0600: The summer sun greets Ohioans as they rise, but along Ohio's Lake Erie shoreline, the crews on U.S.- Flag "lakers" have been hard at work throughout the night. In Cleveland's Cuyahoga River, the FRED R. WHITE, JR. has just finished discharging 20,000 tons of iron ore pellets to feed LTV Steel's insatiable blast furnaces. In Fairport Harbor, the PHILIP R. CLARKE is taking on more than 27,000 tons of salt that will tame Buffalo's harsh winters.
Over in Conneaut, once deckhands finish securing the cargo hatches on the
1,000-foot-long JAMES R. BARKER, 45,000 tons of coal will begin the 54-hour
journey to a power plant in Marquette, Michigan. Across the slip, a mountain
of limestone is forming under the AMERICAN MARINER's unloading boom.

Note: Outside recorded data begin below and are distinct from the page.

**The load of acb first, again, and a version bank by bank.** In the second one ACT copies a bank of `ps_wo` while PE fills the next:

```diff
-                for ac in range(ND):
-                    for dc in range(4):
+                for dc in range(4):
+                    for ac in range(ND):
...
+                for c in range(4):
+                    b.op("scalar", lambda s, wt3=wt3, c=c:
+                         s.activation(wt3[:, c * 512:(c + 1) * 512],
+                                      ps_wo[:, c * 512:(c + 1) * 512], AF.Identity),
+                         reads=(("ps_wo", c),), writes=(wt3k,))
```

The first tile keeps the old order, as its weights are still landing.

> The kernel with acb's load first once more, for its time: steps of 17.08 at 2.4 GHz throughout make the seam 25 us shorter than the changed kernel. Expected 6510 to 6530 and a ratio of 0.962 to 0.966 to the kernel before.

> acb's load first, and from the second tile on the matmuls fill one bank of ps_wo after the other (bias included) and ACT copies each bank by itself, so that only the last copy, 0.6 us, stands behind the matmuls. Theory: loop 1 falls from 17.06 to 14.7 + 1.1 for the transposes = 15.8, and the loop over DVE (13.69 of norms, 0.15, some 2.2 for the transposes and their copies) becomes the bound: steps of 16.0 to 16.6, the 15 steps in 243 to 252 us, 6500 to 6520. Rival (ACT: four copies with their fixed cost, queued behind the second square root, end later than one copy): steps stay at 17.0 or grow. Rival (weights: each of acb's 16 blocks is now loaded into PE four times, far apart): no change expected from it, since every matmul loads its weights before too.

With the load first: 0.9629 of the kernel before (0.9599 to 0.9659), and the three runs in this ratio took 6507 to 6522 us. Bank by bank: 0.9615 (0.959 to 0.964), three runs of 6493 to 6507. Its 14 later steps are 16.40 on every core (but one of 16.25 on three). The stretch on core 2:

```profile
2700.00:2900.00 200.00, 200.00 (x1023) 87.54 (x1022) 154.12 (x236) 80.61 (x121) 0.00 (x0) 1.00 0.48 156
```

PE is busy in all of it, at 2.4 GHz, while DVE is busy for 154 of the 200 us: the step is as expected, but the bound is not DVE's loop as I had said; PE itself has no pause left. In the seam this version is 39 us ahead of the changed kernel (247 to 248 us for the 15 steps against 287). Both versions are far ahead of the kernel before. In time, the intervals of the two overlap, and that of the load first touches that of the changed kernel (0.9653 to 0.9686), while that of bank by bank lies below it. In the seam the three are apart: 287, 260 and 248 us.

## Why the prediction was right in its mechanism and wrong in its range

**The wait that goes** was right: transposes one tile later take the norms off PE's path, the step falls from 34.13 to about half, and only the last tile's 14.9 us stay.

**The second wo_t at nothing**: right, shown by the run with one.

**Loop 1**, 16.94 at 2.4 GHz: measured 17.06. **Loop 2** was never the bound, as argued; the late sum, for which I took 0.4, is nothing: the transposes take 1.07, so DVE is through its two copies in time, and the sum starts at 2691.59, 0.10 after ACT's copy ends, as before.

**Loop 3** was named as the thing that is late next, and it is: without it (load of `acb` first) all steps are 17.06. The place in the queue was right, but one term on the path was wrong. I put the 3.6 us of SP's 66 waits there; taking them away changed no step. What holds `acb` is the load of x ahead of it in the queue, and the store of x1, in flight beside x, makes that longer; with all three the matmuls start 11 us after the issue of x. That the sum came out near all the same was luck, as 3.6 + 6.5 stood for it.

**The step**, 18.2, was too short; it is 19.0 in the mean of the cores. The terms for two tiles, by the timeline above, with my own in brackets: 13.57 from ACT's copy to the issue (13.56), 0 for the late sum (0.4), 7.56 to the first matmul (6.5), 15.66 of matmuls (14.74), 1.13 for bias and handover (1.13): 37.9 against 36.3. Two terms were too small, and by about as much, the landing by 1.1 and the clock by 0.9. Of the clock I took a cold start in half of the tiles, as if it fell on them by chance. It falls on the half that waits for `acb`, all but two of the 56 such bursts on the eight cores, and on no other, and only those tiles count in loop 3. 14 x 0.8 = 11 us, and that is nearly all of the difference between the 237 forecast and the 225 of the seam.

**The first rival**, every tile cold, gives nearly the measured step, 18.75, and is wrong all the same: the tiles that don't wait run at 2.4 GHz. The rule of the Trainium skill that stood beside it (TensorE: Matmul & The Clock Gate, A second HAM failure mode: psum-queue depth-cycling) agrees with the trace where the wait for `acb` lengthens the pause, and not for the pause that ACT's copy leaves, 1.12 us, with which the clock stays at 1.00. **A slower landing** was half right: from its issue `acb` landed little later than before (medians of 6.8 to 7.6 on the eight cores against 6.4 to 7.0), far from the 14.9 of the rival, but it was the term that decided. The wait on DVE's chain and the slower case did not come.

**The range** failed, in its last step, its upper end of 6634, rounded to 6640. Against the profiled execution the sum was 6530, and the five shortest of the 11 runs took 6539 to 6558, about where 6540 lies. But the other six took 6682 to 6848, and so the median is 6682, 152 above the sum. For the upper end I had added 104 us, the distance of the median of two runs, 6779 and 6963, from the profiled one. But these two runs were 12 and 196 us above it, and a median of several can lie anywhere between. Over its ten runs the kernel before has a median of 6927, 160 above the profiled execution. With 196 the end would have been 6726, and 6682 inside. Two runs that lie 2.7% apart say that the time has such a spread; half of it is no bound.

Similar scenes are taking place in Toledo, Sandusky, Marblehead, Huron, Lorain and Ashtabula, and will, almost without pause, from early March until early January. With just a 10-month shipping season for dry-bulk cargos (a few double-hulled tankers operate year-round), the lakers that transport Ohio's raw materials operate 24 hours a day, 7 days a week. But when winter closes the dry-bulk trades, lakers will have delivered and loaded more than 55 million tons of cargo at Ohio's Lake Erie ports, the equivalent of 5.1 tons for each resident of the Buckeye state.